I don't know offhand of a particular application of $S$, but to me it actually seems a bit more interesting than $R$. For example, consider the "ultra-Rayo" function $U$, defined as $S$ but using $\mathcal{L}_{\infty,\omega}$ instead of $\mathcal{L}_{\infty,\infty}$. This gives a slower-growing function than $S$ which is still pretty fast-growing, and at a glance it seems like there might be some nontrivial comparisons to be drawn. And these are merely two of the many extensions of first-order logic which let us talk about arbitrarily large ordinals. So I'm happy to use "supremum" rather than "maximum" even in the finite case, in order to smooth the way for these variants.

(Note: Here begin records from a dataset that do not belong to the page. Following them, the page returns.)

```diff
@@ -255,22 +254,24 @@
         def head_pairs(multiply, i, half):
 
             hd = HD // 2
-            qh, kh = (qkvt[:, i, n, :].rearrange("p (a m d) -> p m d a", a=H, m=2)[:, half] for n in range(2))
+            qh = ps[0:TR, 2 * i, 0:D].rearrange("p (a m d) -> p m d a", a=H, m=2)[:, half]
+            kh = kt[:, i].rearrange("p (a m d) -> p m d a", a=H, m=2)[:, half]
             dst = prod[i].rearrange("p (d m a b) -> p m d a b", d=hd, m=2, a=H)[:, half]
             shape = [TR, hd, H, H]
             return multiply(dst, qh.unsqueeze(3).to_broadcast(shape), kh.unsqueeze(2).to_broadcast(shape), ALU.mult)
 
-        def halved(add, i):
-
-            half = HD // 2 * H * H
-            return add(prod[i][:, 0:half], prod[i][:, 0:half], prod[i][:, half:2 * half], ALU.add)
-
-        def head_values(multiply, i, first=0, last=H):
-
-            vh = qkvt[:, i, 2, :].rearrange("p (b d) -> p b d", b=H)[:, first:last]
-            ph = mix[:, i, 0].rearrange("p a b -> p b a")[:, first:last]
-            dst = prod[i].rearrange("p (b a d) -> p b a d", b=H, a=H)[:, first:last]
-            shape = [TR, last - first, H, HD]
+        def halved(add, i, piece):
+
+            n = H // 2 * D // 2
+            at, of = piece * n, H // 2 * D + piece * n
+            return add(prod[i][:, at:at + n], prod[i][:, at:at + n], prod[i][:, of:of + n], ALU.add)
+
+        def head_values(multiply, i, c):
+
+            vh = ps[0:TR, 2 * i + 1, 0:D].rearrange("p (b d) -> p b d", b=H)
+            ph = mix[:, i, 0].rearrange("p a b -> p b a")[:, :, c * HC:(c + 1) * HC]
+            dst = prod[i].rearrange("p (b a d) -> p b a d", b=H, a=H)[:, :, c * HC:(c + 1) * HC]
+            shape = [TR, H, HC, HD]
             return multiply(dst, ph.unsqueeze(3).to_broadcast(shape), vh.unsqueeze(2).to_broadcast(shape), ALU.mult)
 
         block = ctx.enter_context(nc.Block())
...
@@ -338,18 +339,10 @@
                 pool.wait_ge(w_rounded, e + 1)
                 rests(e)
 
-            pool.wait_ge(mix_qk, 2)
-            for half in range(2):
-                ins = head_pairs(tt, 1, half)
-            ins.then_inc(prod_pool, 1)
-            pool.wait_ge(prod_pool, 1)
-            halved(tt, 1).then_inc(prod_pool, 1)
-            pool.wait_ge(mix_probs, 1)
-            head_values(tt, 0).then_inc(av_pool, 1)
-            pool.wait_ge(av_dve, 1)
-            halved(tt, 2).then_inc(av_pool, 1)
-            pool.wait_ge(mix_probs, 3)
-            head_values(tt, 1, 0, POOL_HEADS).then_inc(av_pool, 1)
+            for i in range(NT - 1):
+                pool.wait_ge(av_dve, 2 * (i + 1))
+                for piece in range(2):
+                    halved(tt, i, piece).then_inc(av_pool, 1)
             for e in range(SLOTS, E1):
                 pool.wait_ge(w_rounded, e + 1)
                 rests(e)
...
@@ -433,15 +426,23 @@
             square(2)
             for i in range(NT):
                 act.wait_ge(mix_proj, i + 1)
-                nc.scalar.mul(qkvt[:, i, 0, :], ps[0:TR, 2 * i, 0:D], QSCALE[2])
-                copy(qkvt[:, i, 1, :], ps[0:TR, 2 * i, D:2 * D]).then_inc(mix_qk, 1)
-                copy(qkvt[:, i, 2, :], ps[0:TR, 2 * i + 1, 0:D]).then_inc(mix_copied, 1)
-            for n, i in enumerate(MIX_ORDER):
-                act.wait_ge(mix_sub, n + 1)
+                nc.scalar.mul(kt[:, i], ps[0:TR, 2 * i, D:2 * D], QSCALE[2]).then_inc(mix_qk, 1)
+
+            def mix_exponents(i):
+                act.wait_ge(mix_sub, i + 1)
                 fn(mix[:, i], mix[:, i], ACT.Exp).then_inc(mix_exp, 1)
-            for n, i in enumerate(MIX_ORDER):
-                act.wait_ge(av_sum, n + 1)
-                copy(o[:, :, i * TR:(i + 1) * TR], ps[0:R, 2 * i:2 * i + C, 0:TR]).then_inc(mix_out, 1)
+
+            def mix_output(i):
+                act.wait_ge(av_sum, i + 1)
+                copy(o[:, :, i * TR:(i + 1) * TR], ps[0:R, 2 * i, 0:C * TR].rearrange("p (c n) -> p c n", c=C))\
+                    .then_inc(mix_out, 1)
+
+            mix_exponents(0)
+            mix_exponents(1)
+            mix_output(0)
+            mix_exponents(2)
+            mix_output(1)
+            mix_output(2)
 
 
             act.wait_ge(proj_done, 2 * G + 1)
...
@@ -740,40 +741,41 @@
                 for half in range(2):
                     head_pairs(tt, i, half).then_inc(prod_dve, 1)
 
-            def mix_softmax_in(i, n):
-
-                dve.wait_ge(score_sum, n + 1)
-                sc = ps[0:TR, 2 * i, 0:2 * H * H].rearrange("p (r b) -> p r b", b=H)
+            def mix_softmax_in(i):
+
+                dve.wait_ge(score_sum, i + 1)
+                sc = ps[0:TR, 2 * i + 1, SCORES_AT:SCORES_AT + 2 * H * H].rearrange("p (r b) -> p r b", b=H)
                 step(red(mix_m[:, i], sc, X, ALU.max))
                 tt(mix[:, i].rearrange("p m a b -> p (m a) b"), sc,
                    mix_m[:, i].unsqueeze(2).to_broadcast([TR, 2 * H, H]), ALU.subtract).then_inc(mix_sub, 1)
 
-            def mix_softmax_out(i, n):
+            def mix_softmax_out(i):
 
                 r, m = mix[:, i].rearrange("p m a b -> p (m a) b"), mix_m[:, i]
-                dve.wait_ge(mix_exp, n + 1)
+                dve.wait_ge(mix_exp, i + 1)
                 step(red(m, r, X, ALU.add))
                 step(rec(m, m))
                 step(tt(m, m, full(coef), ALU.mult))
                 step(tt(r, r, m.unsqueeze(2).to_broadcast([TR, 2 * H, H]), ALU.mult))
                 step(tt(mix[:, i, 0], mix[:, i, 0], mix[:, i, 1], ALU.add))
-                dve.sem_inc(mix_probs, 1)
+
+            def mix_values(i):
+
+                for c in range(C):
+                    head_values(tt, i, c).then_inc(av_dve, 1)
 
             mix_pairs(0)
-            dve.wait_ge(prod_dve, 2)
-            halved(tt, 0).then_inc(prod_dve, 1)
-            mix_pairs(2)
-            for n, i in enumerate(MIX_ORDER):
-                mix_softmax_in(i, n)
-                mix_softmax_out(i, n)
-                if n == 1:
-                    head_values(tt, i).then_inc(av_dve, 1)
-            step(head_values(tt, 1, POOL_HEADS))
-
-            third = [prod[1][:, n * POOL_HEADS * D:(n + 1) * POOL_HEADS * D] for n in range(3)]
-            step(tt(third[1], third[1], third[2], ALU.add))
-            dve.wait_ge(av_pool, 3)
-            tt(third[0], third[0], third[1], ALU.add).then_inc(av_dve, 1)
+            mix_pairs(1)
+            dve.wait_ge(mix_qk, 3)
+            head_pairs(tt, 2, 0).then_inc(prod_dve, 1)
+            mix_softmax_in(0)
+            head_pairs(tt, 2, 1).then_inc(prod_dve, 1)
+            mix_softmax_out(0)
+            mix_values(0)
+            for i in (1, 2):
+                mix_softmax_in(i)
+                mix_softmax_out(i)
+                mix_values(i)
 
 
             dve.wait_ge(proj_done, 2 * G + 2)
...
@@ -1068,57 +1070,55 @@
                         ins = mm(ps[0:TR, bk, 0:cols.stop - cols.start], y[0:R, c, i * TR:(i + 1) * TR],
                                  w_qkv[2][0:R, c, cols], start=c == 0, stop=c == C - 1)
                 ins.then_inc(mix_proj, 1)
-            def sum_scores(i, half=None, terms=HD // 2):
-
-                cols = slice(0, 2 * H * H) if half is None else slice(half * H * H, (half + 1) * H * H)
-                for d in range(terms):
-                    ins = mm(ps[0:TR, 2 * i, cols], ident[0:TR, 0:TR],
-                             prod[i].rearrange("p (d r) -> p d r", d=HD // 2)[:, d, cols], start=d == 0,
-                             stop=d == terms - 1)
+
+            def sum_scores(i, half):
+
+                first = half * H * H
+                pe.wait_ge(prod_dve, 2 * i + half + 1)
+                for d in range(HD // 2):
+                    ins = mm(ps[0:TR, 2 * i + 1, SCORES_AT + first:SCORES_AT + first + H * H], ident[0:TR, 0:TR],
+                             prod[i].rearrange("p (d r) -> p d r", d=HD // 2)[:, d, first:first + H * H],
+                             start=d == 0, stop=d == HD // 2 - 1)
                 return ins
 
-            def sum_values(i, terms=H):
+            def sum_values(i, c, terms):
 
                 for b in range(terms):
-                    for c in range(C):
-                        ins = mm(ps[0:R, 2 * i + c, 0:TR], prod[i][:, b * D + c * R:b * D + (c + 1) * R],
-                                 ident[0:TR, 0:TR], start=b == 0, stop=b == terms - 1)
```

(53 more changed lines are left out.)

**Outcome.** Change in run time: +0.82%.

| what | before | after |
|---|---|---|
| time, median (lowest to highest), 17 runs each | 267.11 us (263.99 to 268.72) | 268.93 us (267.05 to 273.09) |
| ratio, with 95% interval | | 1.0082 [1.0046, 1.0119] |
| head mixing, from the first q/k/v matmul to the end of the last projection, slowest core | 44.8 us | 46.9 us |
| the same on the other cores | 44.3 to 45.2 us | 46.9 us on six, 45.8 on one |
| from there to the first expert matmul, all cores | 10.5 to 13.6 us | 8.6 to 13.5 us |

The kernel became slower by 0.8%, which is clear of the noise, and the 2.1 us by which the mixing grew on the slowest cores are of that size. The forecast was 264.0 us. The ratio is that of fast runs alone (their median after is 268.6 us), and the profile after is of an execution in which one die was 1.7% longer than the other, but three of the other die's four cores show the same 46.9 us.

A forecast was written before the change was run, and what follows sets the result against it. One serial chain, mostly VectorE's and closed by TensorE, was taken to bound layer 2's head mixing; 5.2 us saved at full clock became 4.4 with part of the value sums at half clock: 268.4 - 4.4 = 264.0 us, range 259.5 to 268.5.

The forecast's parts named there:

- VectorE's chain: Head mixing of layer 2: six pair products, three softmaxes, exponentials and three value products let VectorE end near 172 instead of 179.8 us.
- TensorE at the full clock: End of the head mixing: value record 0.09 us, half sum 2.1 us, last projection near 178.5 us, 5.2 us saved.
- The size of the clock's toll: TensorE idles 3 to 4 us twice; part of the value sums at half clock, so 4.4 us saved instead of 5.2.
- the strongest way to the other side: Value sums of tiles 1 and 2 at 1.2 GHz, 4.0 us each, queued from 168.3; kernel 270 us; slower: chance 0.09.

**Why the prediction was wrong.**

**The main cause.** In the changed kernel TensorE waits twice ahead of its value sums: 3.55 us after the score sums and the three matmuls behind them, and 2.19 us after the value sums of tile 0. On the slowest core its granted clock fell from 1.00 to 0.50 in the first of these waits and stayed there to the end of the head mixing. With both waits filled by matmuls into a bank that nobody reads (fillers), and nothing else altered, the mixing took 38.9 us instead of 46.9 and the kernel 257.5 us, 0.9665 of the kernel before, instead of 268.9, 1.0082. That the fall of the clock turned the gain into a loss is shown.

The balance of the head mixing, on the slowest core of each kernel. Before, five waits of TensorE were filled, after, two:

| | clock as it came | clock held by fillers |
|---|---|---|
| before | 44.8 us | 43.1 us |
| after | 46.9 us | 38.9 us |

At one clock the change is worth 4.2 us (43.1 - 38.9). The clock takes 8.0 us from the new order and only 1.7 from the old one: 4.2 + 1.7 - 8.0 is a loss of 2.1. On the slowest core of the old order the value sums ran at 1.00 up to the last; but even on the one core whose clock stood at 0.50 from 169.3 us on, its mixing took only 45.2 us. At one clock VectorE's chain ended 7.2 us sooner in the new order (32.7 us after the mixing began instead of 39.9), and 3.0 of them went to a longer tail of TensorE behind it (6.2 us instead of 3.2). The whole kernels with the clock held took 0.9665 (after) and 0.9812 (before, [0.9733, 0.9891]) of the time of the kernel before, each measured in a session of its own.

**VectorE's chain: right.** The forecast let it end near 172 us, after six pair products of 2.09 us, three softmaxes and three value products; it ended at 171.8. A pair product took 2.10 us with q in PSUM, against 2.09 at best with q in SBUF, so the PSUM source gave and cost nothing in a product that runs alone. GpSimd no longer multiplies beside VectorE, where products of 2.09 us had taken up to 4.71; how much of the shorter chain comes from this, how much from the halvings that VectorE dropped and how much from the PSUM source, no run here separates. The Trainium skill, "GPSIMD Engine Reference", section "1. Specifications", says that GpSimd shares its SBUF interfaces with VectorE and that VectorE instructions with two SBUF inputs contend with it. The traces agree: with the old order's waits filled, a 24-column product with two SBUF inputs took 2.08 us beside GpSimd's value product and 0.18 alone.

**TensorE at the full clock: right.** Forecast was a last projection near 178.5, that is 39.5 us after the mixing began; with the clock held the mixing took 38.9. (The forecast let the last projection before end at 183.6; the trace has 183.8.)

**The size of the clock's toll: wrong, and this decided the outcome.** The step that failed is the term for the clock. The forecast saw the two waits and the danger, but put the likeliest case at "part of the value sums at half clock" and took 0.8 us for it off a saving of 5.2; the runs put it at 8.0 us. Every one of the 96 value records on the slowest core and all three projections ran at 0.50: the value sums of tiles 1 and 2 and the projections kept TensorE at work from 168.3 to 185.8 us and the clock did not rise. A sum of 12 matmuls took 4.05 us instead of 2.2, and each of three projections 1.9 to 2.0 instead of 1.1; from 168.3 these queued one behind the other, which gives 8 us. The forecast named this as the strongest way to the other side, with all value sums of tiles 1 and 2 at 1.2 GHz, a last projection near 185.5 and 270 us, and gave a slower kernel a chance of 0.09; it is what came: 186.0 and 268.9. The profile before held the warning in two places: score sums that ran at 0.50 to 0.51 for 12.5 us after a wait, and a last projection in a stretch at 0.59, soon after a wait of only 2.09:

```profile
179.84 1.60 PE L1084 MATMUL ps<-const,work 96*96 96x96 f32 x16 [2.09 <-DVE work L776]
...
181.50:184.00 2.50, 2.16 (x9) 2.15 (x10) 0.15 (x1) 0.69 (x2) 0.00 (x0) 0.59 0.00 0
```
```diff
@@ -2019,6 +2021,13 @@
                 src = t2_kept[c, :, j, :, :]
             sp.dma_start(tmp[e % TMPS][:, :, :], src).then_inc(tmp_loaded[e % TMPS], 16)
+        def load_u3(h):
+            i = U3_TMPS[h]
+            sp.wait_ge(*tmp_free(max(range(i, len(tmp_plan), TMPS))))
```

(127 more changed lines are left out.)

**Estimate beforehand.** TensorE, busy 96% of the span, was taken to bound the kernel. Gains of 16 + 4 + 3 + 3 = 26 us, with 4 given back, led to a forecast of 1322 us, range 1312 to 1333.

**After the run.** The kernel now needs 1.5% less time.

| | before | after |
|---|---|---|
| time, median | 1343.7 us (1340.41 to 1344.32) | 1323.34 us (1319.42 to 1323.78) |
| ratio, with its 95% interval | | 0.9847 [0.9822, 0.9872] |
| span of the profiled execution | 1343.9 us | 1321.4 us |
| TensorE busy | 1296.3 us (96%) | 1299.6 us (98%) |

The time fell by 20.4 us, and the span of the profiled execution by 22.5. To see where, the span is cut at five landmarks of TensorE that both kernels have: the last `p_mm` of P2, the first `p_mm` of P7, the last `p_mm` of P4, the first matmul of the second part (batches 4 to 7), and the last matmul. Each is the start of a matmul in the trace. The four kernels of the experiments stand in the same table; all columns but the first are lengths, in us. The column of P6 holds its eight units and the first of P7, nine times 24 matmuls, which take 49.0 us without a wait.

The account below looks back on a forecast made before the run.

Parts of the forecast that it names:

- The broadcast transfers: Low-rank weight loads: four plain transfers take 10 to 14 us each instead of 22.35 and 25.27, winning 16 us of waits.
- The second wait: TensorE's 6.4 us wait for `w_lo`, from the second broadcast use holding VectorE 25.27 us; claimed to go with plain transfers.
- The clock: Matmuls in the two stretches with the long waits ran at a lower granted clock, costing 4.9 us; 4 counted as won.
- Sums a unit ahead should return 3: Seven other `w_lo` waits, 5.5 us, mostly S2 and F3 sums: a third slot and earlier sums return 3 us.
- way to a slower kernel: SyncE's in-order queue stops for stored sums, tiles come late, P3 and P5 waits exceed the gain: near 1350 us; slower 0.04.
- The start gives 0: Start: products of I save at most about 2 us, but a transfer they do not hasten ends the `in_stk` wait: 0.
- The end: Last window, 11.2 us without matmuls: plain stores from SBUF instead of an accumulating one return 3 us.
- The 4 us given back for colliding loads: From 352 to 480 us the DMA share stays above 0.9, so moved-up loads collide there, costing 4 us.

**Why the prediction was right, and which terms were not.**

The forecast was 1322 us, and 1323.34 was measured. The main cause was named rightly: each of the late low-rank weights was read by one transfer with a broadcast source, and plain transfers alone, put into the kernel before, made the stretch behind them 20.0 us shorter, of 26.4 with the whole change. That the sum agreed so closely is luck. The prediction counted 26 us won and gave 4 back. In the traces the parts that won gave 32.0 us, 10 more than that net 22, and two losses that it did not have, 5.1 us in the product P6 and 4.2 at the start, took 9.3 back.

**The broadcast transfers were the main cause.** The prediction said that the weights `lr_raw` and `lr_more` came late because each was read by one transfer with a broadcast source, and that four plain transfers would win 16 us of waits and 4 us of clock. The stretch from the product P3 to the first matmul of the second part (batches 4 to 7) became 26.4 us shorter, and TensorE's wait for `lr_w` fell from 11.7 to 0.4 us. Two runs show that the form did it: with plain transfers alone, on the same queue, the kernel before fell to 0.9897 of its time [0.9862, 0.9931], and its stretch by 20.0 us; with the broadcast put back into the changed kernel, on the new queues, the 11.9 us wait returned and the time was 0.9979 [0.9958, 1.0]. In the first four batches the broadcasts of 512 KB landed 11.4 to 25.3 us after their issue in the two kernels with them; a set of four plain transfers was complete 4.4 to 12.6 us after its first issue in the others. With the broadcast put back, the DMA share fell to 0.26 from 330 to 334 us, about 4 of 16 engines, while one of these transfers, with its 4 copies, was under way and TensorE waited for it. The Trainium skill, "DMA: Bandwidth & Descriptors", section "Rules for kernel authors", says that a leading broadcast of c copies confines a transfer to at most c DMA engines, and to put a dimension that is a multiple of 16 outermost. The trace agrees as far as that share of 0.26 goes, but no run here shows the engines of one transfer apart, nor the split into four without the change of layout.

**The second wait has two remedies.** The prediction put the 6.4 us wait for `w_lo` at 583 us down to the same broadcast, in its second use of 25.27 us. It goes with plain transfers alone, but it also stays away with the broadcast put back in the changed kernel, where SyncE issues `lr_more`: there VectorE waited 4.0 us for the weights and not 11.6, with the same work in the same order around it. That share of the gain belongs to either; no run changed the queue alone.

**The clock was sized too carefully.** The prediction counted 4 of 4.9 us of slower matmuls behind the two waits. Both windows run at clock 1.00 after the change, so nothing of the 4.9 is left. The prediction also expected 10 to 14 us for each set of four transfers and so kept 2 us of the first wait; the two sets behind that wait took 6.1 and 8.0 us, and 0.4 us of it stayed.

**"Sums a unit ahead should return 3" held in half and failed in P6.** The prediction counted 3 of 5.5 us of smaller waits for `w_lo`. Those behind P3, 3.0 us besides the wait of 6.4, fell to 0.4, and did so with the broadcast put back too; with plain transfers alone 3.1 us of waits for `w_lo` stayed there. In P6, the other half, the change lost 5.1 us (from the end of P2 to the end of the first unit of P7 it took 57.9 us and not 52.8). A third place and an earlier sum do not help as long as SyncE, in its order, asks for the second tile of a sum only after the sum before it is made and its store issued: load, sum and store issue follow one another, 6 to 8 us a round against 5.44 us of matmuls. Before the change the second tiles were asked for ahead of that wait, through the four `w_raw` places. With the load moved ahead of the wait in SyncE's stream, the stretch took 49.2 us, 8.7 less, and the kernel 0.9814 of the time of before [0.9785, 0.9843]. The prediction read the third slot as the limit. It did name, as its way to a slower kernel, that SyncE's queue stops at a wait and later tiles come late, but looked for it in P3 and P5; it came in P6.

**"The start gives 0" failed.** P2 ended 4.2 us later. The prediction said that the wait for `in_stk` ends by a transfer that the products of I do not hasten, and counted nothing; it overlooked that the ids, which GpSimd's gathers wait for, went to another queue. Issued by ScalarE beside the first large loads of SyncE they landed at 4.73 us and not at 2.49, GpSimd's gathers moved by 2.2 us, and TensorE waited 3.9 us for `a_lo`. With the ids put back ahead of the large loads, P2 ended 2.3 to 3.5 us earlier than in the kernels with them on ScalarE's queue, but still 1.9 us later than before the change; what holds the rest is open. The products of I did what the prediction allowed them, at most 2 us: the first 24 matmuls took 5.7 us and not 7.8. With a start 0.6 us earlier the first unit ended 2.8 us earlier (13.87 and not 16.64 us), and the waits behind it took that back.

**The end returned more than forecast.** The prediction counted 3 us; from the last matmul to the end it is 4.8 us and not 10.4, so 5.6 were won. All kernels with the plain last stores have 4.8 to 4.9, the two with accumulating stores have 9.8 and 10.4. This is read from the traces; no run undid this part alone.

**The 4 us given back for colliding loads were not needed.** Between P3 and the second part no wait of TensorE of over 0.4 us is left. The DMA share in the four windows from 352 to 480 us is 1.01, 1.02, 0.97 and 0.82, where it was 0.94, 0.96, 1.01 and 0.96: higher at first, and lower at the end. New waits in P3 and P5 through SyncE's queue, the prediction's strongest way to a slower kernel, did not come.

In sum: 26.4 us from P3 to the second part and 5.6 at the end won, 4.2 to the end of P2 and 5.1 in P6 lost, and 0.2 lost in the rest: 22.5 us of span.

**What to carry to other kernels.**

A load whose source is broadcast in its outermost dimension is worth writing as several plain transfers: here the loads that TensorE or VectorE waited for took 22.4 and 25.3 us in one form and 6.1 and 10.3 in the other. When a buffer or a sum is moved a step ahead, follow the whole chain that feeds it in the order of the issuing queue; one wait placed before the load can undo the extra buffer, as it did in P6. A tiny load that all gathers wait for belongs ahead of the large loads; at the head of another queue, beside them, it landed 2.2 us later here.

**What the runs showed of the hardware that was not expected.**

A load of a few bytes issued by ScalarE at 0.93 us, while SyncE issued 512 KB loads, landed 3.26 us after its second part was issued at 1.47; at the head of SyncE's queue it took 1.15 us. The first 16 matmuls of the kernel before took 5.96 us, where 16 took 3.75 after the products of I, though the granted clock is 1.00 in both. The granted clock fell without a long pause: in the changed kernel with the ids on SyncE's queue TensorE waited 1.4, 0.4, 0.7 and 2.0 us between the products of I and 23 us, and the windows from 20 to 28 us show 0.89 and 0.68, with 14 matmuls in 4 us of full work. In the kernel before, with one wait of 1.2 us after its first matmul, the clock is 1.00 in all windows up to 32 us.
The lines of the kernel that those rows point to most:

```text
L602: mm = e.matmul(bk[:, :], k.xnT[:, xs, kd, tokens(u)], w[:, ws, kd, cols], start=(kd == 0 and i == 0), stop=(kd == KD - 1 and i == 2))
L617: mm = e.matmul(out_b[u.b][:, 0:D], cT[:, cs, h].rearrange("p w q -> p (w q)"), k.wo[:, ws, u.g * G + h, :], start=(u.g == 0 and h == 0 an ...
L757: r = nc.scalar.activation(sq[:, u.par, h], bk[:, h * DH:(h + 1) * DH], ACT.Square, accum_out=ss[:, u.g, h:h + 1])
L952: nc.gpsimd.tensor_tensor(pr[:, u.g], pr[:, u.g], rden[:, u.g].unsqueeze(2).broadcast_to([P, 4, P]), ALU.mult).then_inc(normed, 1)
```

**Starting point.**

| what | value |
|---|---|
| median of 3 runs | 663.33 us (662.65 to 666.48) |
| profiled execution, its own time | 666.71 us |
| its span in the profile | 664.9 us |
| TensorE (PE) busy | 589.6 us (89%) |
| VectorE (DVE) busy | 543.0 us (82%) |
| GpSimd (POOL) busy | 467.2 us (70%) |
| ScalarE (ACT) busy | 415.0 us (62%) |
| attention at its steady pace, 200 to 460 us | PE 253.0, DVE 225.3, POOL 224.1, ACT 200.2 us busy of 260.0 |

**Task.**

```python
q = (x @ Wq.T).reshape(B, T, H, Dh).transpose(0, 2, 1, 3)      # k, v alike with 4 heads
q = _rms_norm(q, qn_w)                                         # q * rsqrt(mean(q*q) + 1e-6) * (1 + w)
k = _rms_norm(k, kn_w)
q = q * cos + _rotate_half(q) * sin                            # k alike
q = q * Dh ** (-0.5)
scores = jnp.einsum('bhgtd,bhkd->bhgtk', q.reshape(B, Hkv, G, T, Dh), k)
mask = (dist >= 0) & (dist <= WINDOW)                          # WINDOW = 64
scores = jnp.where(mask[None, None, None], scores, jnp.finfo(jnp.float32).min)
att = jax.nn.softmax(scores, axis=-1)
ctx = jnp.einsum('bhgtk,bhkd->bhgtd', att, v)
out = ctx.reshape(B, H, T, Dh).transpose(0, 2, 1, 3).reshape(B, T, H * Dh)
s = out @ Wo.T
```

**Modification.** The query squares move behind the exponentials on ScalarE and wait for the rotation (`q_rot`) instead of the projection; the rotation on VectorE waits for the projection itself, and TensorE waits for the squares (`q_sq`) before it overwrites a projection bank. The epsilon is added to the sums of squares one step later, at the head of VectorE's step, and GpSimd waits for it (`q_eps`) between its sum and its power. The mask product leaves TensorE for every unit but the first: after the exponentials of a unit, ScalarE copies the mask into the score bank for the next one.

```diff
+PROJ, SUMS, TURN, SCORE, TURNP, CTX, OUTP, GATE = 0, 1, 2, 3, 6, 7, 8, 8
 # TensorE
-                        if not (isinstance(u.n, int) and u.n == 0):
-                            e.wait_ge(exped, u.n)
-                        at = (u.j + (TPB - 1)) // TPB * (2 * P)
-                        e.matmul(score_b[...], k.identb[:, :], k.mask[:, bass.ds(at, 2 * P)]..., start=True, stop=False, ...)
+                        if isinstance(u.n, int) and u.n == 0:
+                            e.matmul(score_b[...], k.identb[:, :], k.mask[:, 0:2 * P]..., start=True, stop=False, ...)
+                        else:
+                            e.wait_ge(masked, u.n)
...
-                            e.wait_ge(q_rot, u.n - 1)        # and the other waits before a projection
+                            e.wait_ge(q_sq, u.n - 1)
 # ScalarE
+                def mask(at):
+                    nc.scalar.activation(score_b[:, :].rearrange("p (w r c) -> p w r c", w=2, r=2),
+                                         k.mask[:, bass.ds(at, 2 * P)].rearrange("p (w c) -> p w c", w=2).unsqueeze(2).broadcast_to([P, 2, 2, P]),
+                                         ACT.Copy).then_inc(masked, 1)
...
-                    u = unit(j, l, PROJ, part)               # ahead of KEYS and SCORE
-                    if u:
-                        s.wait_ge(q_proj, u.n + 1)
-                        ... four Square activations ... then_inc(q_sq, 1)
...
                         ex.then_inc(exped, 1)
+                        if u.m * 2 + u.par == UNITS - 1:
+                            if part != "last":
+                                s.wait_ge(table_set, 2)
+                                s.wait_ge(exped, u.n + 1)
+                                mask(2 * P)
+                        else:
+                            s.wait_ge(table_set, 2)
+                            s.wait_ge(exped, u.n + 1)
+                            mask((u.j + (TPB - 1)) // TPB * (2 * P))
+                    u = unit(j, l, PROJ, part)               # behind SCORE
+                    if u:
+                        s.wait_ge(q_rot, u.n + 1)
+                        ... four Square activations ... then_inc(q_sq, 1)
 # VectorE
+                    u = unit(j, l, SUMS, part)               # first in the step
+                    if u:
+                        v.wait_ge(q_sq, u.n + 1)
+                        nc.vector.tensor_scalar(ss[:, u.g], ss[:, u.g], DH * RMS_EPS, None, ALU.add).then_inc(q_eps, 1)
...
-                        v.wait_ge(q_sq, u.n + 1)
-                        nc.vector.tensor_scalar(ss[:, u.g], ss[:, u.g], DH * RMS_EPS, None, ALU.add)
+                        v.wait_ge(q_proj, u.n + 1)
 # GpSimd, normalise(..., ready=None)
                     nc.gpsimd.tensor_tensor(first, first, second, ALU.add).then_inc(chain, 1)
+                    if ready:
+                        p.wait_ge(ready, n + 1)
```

Wait, what is the "length" of an infinitary formula? Well, we'll define it recursively, similarly to quantifier rank or similar complexity notions. For example, we should probably set $$len("\bigvee_{\alpha<\theta}\varphi_\alpha")=(\sum_{\alpha<\theta}len(\varphi_\alpha))+1$$ or something similar. The point is that it's not hard to extend the notion of length to infinitary formulas, even if it's not immediately clear which extension is the "right" one, and as soon as we do we get the ultra- and super-Rayo functions emerging as natural objects of study.